- _Input data_
%%

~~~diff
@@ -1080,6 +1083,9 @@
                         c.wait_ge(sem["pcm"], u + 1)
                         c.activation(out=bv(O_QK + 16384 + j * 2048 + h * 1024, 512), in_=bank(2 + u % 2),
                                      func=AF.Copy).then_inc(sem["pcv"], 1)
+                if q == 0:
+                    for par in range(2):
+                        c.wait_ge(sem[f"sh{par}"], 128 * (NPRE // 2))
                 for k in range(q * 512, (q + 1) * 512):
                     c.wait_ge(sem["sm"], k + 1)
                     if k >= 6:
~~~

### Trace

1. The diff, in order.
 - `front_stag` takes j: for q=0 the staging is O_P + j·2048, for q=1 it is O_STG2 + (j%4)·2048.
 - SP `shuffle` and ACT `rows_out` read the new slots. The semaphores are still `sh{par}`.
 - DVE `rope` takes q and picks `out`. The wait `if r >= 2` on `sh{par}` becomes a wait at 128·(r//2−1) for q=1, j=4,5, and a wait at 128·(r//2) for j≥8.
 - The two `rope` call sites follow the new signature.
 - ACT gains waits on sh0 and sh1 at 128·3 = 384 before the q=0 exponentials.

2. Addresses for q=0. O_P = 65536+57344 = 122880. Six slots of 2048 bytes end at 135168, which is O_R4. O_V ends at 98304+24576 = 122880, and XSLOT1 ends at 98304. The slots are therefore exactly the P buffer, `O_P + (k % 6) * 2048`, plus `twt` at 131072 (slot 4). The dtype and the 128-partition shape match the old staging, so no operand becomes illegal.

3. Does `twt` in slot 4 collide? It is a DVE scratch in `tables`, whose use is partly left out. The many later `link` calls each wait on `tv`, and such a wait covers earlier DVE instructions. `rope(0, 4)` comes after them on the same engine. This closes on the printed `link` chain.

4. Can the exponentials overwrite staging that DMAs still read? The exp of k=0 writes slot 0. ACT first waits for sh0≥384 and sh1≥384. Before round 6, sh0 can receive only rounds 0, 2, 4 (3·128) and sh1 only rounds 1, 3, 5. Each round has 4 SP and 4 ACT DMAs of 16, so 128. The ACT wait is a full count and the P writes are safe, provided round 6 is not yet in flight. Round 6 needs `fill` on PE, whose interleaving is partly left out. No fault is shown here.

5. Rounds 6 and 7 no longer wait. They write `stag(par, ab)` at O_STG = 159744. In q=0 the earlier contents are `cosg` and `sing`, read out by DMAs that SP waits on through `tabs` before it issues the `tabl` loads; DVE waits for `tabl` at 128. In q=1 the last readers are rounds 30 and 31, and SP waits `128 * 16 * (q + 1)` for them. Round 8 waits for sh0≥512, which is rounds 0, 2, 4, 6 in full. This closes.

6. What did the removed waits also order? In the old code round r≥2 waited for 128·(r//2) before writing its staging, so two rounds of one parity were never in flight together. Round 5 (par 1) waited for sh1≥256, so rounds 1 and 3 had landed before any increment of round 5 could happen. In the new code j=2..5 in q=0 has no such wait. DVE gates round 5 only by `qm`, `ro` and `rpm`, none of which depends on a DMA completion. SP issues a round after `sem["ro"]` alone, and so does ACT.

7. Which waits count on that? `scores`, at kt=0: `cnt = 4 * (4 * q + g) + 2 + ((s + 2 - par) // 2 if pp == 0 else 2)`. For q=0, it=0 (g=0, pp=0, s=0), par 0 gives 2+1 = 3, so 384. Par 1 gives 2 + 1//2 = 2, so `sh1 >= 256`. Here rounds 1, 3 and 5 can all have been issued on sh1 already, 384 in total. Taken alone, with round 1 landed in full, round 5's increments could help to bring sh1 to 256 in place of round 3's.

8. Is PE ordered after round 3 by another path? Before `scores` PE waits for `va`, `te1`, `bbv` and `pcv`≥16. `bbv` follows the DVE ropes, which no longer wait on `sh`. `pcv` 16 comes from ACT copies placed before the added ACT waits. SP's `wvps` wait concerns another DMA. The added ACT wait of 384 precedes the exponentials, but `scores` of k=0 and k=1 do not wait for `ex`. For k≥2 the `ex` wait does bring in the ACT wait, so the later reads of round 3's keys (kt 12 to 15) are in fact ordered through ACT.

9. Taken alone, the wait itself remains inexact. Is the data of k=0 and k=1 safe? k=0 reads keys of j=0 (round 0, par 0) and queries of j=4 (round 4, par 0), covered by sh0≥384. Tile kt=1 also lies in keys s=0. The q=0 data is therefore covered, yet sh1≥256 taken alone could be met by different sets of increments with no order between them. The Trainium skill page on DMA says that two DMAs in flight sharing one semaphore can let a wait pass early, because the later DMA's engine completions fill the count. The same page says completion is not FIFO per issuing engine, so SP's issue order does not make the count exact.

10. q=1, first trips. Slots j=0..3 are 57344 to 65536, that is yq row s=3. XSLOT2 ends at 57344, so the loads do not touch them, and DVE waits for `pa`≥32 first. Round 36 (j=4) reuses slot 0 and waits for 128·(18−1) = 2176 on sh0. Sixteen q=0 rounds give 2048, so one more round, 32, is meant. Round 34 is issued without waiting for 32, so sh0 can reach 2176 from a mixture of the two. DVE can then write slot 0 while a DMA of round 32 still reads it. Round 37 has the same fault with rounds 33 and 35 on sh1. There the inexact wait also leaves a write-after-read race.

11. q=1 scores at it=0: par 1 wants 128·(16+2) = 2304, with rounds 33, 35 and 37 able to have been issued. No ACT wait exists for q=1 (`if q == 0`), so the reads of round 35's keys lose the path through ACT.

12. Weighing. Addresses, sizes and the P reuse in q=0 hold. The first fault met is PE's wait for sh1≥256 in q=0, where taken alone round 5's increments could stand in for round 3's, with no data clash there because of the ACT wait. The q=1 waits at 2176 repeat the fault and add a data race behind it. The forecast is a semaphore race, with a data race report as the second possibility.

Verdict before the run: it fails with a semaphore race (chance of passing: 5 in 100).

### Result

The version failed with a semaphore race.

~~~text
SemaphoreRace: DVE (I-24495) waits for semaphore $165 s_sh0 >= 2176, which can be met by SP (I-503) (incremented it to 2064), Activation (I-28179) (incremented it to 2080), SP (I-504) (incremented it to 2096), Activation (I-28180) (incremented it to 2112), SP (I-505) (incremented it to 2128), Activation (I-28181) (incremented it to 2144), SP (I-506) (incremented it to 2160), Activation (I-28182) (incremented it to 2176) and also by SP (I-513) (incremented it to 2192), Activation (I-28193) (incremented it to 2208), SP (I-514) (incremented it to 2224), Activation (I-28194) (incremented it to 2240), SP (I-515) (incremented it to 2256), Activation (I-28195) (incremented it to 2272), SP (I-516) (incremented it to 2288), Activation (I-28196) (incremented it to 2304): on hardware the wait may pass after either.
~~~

%%

- _Exercise details_
Transcribe each entry precisely, missing none.

- _Result for this task_
~~~diff
@@ -1080,6 +1083,9 @@
                         c.wait_ge(sem["pcm"], u + 1)
                         c.activation(out=bv(O_QK + 16384 + j * 2048 + h * 1024, 512), in_=bank(2 + u % 2),
                                      func=AF.Copy).then_inc(sem["pcv"], 1)
+                if q == 0:
+                    for par in range(2):
+                        c.wait_ge(sem[f"sh{par}"], 128 * (NPRE // 2))
                 for k in range(q * 512, (q + 1) * 512):
                     c.wait_ge(sem["sm"], k + 1)
                     if k >= 6:
~~~

### Trace

1. The diff, in order.
 - `front_stag` takes j: for q=0 the staging is O_P + j·2048, for q=1 it is O_STG2 + (j%4)·2048.
 - SP `shuffle` and ACT `rows_out` read the new slots. The semaphores are still `sh{par}`.
 - DVE `rope` takes q and picks `out`. The wait `if r >= 2` on `sh{par}` becomes a wait at 128·(r//2−1) for q=1, j=4,5, and a wait at 128·(r//2) for j≥8.
 - The two `rope` call sites follow the new signature.
 - ACT gains waits on sh0 and sh1 at 128·3 = 384 before the q=0 exponentials.

2. Addresses for q=0. O_P = 65536+57344 = 122880. Six slots of 2048 bytes end at 135168, which is O_R4. O_V ends at 98304+24576 = 122880, and XSLOT1 ends at 98304. The slots are therefore exactly the P buffer, `O_P + (k % 6) * 2048`, plus `twt` at 131072 (slot 4). The dtype and the 128-partition shape match the old staging, so no operand becomes illegal.

3. Does `twt` in slot 4 collide? It is a DVE scratch in `tables`, whose use is partly left out. The many later `link` calls each wait on `tv`, and such a wait covers earlier DVE instructions. `rope(0, 4)` comes after them on the same engine. This closes on the printed `link` chain.

4. Can the exponentials overwrite staging that DMAs still read? The exp of k=0 writes slot 0. ACT first waits for sh0≥384 and sh1≥384. Before round 6, sh0 can receive only rounds 0, 2, 4 (3·128) and sh1 only rounds 1, 3, 5. Each round has 4 SP and 4 ACT DMAs of 16, so 128. The ACT wait is a full count and the P writes are safe, provided round 6 is not yet in flight. Round 6 needs `fill` on PE, whose interleaving is partly left out. No fault is shown here.

5. Rounds 6 and 7 no longer wait. They write `stag(par, ab)` at O_STG = 159744. In q=0 the earlier contents are `cosg` and `sing`, read out by DMAs that SP waits on through `tabs` before it issues the `tabl` loads; DVE waits for `tabl` at 128. In q=1 the last readers are rounds 30 and 31, and SP waits `128 * 16 * (q + 1)` for them. Round 8 waits for sh0≥512, which is rounds 0, 2, 4, 6 in full. This closes.

6. What did the removed waits also order? In the old code round r≥2 waited for 128·(r//2) before writing its staging, so two rounds of one parity were never in flight together. Round 5 (par 1) waited for sh1≥256, so rounds 1 and 3 had landed before any increment of round 5 could happen. In the new code j=2..5 in q=0 has no such wait. DVE gates round 5 only by `qm`, `ro` and `rpm`, none of which depends on a DMA completion. SP issues a round after `sem["ro"]` alone, and so does ACT.

7. Which waits count on that? `scores`, at kt=0: `cnt = 4 * (4 * q + g) + 2 + ((s + 2 - par) // 2 if pp == 0 else 2)`. For q=0, it=0 (g=0, pp=0, s=0), par 0 gives 2+1 = 3, so 384. Par 1 gives 2 + 1//2 = 2, so `sh1 >= 256`. Here rounds 1, 3 and 5 can all have been issued on sh1 already, 384 in total. Taken alone, with round 1 landed in full, round 5's increments could help to bring sh1 to 256 in place of round 3's.

8. Is PE ordered after round 3 by another path? Before `scores` PE waits for `va`, `te1`, `bbv` and `pcv`≥16. `bbv` follows the DVE ropes, which no longer wait on `sh`. `pcv` 16 comes from ACT copies placed before the added ACT waits. SP's `wvps` wait concerns another DMA. The added ACT wait of 384 precedes the exponentials, but `scores` of k=0 and k=1 do not wait for `ex`. For k≥2 the `ex` wait does bring in the ACT wait, so the later reads of round 3's keys (kt 12 to 15) are in fact ordered through ACT.

9. Taken alone, the wait itself remains inexact. Is the data of k=0 and k=1 safe? k=0 reads keys of j=0 (round 0, par 0) and queries of j=4 (round 4, par 0), covered by sh0≥384. Tile kt=1 also lies in keys s=0. The q=0 data is therefore covered, yet sh1≥256 taken alone could be met by different sets of increments with no order between them. The Trainium skill page on DMA says that two DMAs in flight sharing one semaphore can let a wait pass early, because the later DMA's engine completions fill the count. The same page says completion is not FIFO per issuing engine, so SP's issue order does not make the count exact.

10. q=1, first trips. Slots j=0..3 are 57344 to 65536, that is yq row s=3. XSLOT2 ends at 57344, so the loads do not touch them, and DVE waits for `pa`≥32 first. Round 36 (j=4) reuses slot 0 and waits for 128·(18−1) = 2176 on sh0. Sixteen q=0 rounds give 2048, so one more round, 32, is meant. Round 34 is issued without waiting for 32, so sh0 can reach 2176 from a mixture of the two. DVE can then write slot 0 while a DMA of round 32 still reads it. Round 37 has the same fault with rounds 33 and 35 on sh1. There the inexact wait also leaves a write-after-read race.

11. q=1 scores at it=0: par 1 wants 128·(16+2) = 2304, with rounds 33, 35 and 37 able to have been issued. No ACT wait exists for q=1 (`if q == 0`), so the reads of round 35's keys lose the path through ACT.

12. Weighing. Addresses, sizes and the P reuse in q=0 hold. The first fault met is PE's wait for sh1≥256 in q=0, where taken alone round 5's increments could stand in for round 3's, with no data clash there because of the ACT wait. The q=1 waits at 2176 repeat the fault and add a data race behind it. The forecast is a semaphore race, with a data race report as the second possibility.

Verdict before the run: it fails with a semaphore race (chance of passing: 5 in 100).

### Result

The version failed with a semaphore race.

~~~text
SemaphoreRace: DVE (I-24495) waits for semaphore $165 s_sh0 >= 2176, which can be met by SP (I-503) (incremented it to 2064), Activation (I-28179) (incremented it to 2080), SP (I-504) (incremented it to 2096), Activation (I-28180) (incremented it to 2112), SP (I-505) (incremented it to 2128), Activation (I-28181) (incremented it to 2144), SP (I-506) (incremented it to 2160), Activation (I-28182) (incremented it to 2176) and also by SP (I-513) (incremented it to 2192), Activation (I-28193) (incremented it to 2208), SP (I-514) (incremented it to 2224), Activation (I-28194) (incremented it to 2240), SP (I-515) (incremented it to 2256), Activation (I-28195) (incremented it to 2272), SP (I-516) (incremented it to 2288), Activation (I-28196) (incremented it to 2304): on hardware the wait may pass after either.
~~~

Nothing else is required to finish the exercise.